I’m gonna guess the best software to use Lemmy with is Lemmy
Reddit has user profiles, too, and I think it’s a great possibility if you like a user to follow their posts or comments.
Federating with mastodon makes the most sense to me because its the most used and because the UI/UX would pair so nicely. A toot would be a post in your usernames community and a like would be an upvote. Replying to someones toot would be replying to their lemmy thread and likes on the reply would be upvotes. It just makes sense in my opinion and being able to view/comment in lemmy with a mastodon account would help grow lemmy and most mastodon users i come across are leftists and FLOSS advocates.

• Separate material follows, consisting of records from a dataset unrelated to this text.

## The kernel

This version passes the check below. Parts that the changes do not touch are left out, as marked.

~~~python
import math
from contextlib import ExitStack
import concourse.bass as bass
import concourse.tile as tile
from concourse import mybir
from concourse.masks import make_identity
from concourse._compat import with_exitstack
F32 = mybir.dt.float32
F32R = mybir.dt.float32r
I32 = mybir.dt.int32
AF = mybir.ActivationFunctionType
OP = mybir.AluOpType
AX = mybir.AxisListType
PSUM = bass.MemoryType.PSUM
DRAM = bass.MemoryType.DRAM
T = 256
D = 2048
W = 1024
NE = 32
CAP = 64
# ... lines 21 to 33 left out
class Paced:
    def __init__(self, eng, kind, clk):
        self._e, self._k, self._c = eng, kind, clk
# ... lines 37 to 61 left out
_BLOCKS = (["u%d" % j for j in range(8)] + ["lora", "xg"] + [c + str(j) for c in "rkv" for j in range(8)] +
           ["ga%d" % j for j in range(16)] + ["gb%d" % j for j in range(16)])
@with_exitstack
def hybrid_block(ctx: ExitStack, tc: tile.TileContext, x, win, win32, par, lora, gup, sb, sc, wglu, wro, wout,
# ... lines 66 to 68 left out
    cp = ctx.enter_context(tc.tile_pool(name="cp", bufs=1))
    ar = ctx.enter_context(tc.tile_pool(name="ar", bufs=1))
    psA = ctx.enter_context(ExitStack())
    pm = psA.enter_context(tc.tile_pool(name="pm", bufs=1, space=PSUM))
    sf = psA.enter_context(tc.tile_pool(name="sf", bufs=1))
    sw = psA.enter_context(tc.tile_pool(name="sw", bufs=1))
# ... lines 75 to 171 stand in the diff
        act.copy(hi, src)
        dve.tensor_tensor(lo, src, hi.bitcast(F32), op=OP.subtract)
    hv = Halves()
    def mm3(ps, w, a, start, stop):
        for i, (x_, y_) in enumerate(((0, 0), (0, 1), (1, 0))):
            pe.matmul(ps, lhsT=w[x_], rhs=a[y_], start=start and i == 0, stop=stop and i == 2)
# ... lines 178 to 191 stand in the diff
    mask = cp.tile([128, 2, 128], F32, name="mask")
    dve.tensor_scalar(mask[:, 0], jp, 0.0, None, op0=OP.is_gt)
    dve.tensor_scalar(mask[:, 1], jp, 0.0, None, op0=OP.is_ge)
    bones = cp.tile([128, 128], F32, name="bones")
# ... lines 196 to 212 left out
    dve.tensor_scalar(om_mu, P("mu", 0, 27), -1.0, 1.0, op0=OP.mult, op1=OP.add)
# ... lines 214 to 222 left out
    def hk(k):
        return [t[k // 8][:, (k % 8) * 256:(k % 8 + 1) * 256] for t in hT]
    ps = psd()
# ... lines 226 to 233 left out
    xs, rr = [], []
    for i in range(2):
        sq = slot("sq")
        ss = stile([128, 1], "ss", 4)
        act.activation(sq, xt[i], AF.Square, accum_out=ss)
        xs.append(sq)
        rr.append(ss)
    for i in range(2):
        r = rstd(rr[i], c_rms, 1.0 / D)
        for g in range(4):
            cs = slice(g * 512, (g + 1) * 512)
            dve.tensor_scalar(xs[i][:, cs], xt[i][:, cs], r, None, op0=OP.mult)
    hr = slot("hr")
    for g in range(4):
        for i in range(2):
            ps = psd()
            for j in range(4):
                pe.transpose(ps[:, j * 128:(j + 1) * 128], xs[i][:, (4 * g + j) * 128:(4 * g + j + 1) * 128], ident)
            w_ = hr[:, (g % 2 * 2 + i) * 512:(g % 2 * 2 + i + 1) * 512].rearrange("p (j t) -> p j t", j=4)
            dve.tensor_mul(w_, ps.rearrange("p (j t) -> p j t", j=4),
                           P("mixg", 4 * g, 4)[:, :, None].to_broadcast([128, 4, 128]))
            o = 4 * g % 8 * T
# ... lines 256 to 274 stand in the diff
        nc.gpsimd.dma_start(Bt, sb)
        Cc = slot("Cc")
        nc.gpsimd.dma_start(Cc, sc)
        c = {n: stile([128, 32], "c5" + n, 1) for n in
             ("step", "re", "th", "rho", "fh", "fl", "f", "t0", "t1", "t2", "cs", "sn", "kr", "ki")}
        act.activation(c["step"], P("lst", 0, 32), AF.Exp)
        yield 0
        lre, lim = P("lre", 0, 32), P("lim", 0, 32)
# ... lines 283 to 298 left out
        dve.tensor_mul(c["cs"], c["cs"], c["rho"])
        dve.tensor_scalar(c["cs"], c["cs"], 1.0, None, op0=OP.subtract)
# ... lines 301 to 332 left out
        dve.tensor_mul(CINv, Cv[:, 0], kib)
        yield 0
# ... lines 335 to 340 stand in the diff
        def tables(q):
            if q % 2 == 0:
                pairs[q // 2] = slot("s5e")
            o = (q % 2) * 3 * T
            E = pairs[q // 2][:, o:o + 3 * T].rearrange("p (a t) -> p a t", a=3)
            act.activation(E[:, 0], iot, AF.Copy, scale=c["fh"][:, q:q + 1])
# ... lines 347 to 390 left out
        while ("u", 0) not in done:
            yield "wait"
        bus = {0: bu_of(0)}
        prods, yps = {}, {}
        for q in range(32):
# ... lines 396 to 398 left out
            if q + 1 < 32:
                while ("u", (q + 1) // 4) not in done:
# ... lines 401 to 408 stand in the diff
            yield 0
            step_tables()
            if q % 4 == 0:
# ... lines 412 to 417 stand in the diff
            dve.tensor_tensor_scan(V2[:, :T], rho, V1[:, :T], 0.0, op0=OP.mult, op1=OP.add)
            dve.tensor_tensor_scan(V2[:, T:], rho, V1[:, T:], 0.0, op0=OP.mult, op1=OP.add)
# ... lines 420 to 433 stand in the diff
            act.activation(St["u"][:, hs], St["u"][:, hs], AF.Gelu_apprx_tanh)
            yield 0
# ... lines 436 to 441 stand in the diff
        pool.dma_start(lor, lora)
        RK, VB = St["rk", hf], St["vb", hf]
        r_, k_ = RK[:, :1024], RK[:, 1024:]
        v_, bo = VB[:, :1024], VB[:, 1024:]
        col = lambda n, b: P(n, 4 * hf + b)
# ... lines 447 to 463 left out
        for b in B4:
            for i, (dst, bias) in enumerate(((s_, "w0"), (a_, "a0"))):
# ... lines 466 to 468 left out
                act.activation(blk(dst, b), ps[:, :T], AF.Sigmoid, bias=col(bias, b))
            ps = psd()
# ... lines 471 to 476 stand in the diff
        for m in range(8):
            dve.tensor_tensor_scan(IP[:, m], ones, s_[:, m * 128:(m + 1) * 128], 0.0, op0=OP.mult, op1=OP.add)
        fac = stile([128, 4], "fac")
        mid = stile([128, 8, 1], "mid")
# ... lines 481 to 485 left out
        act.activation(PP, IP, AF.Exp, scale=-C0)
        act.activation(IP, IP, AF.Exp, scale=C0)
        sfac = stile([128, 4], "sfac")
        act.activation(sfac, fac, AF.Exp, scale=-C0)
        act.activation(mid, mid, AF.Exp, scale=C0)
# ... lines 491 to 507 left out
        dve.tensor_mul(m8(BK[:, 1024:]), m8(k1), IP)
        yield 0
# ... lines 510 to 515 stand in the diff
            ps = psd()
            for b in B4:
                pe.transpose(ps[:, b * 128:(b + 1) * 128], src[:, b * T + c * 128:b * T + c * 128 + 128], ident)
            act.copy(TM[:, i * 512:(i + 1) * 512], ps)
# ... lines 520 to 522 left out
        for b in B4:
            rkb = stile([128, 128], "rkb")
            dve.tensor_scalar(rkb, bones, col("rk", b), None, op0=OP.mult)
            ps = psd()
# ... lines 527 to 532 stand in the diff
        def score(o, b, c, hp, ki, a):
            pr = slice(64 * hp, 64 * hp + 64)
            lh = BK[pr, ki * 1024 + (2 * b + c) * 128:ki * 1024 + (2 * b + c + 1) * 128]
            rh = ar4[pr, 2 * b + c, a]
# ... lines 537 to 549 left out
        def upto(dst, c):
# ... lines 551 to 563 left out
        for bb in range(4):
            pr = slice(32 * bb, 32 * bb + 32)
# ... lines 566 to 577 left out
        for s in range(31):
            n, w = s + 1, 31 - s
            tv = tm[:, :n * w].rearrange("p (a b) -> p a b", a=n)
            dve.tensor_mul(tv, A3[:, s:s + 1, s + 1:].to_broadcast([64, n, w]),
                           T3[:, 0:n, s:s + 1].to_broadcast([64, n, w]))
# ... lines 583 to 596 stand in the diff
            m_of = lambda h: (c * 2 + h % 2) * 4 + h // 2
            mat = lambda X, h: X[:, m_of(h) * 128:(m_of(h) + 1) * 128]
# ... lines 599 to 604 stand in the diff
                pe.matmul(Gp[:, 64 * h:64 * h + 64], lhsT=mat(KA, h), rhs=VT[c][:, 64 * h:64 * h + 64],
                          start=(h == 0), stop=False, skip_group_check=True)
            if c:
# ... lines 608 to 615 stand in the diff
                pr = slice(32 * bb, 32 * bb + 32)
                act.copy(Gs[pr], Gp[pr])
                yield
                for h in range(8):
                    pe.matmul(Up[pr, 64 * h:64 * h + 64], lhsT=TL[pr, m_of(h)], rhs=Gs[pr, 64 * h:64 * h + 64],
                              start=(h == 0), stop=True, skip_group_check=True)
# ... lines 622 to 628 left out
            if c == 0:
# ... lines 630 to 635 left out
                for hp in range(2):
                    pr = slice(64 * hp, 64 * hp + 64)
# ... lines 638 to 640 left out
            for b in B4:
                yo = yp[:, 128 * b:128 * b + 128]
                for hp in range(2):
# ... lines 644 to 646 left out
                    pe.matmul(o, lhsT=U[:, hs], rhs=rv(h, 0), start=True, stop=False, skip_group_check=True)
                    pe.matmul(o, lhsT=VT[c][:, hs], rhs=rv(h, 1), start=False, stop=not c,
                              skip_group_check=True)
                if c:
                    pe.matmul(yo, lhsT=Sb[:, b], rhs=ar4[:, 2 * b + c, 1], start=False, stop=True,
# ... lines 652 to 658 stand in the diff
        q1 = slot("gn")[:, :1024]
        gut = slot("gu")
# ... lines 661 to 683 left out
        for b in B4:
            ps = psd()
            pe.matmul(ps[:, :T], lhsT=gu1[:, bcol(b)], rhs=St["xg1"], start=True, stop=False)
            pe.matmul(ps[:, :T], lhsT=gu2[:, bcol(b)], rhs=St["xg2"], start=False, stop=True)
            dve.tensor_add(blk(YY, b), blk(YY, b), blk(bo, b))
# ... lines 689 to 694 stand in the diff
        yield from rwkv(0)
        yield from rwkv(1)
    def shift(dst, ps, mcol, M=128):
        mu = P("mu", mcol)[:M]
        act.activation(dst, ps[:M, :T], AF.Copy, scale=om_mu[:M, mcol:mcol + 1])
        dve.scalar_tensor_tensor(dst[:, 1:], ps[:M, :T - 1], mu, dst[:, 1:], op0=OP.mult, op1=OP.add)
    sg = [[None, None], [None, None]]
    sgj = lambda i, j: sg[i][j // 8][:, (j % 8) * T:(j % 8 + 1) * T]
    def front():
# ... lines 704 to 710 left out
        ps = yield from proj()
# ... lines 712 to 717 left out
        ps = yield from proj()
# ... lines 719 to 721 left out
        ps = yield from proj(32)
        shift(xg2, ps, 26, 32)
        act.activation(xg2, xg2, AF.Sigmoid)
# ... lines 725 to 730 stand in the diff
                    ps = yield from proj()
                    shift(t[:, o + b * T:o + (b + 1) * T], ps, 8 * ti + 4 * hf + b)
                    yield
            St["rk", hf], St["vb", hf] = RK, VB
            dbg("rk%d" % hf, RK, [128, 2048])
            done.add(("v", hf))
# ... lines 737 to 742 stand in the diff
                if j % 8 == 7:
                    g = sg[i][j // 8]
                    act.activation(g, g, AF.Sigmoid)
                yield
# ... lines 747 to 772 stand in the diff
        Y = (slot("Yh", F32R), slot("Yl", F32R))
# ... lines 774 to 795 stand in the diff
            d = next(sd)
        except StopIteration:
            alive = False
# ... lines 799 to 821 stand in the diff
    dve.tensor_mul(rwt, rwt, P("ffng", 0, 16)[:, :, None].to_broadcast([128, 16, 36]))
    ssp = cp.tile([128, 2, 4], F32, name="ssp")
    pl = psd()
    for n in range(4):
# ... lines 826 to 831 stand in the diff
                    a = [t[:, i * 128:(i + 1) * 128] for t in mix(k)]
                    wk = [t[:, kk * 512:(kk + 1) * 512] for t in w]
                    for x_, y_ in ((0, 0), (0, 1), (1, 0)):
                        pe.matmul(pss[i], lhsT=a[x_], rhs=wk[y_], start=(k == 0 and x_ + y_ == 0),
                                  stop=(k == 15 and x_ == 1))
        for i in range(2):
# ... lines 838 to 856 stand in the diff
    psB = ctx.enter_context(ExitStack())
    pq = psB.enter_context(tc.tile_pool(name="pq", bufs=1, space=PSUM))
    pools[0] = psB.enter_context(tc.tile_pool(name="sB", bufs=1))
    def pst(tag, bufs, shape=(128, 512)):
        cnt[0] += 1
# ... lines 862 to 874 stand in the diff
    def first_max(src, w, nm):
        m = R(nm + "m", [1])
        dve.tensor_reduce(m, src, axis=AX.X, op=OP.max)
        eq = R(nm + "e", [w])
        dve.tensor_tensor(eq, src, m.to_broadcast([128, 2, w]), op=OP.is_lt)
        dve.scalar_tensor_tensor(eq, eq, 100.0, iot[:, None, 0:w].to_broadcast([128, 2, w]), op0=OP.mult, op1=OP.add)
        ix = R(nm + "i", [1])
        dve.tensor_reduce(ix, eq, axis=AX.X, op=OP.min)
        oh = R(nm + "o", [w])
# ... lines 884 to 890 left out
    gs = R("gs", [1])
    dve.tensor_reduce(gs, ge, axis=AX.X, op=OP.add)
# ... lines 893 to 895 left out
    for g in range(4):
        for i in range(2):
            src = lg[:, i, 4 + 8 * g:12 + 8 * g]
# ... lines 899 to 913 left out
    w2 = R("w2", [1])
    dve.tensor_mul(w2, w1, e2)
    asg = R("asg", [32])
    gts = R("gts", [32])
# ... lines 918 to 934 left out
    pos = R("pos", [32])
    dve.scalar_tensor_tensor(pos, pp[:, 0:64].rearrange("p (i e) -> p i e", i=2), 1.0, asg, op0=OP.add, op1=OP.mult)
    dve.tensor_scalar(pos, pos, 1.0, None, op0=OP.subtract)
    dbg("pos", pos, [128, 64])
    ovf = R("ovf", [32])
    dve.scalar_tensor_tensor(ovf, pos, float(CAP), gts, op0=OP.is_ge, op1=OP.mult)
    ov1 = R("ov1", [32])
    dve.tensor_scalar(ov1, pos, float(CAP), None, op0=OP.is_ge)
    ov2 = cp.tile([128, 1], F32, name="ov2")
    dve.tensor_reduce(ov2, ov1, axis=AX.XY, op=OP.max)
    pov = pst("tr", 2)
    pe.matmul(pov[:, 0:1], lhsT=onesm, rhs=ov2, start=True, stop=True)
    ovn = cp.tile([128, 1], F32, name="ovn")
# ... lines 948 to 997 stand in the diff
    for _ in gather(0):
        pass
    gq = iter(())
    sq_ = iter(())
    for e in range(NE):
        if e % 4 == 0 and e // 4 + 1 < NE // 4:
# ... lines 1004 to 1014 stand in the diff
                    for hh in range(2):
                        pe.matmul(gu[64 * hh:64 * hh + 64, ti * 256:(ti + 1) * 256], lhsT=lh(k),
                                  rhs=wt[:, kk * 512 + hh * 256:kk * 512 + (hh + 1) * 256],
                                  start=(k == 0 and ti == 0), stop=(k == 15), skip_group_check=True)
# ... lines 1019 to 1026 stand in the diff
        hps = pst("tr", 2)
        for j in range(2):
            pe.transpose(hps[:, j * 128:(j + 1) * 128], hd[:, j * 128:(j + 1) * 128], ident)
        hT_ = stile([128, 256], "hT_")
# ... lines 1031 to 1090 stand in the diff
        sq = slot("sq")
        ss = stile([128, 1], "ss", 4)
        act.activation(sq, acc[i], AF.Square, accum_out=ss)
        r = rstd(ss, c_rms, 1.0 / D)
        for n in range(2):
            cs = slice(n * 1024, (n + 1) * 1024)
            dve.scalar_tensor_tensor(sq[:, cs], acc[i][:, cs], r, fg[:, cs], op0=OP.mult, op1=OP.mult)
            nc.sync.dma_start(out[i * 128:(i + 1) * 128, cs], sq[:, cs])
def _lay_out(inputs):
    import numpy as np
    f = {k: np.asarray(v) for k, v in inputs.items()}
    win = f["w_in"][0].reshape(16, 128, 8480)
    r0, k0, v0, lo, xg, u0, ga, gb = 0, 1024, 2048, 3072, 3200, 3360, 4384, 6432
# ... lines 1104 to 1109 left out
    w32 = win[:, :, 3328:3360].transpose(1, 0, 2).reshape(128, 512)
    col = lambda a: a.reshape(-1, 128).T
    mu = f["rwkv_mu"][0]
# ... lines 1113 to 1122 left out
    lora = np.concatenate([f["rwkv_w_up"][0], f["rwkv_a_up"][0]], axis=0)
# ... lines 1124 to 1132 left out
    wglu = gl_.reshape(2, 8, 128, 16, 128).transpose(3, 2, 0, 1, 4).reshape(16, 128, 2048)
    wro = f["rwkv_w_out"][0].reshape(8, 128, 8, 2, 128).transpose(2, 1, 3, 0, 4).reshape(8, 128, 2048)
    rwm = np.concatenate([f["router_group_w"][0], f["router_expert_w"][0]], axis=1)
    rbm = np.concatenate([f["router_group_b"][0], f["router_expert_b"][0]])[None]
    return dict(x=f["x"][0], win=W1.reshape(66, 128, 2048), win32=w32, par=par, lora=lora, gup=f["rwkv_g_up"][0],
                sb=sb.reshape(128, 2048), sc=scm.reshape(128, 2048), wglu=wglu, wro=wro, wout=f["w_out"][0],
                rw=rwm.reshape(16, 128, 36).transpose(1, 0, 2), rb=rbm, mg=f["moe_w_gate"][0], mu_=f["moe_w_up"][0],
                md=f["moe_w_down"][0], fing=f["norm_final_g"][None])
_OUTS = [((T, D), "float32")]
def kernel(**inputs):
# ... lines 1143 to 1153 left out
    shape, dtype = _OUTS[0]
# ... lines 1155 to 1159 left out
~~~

I think one of the goals of the federated decentralized social media is the ability to interface with other mediums. It’s natural for enthusiasts in this community to be excited at the prospects of interoperability. Plus Mastodon is awesomesauce.
I think it would be nice to have the ability to add a mastodon toot into Lemmy and have it display the toot in a nice format and be linked to the toot’s server, but I don’t think replies to it should be standard from Lemmy since there likely could be different conversations occurring on different mediums.

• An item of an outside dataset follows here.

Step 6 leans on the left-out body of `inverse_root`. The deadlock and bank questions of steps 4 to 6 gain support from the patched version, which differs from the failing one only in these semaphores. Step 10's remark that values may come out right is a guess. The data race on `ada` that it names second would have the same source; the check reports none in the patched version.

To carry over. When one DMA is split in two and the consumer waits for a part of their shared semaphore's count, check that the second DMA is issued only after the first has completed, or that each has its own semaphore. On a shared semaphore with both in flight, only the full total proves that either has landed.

I also think it would be nice to have PeerTube video integrated well into Lemmy but again the replies on Lemmy should not be the same as the replies on the Peertube format. Likely it will be a specific community focused discussion on Lemmy.
Pleroma already has communities and the same thing is coming to Pixelfed.
How are they doing communities?
So people don’t have to maintain accounts on random services. Personally, I’d quite like to see new posts from Lemmy communities in my Mastodon feed.
These different services exist for different reasons and are specialized and different from each other. Mastodon interface is good for exactly one thing: microblogging. Lemmy is for link aggregation and discussion, PeerTube is for videos, etc etc. Tell me, how do you give a PeerTube video a thumbs-down on Mastodon?
Alright, I’ll bite: that’s just how I use the internet, you’re free to do whatever you want. Regarding your question, I’ve never seen a need to do that, so I’m not sure. Have you tried this yourself?
Of course you’re allowed to do this. I’m commenting mostly on the insistence that federation with Mastodon be a priority for devs.
Why wouldn’t they federate with mastodon? Its the most used and the simplest UX that could work across different federated software?
Is there some downside to the different projects federating with one another?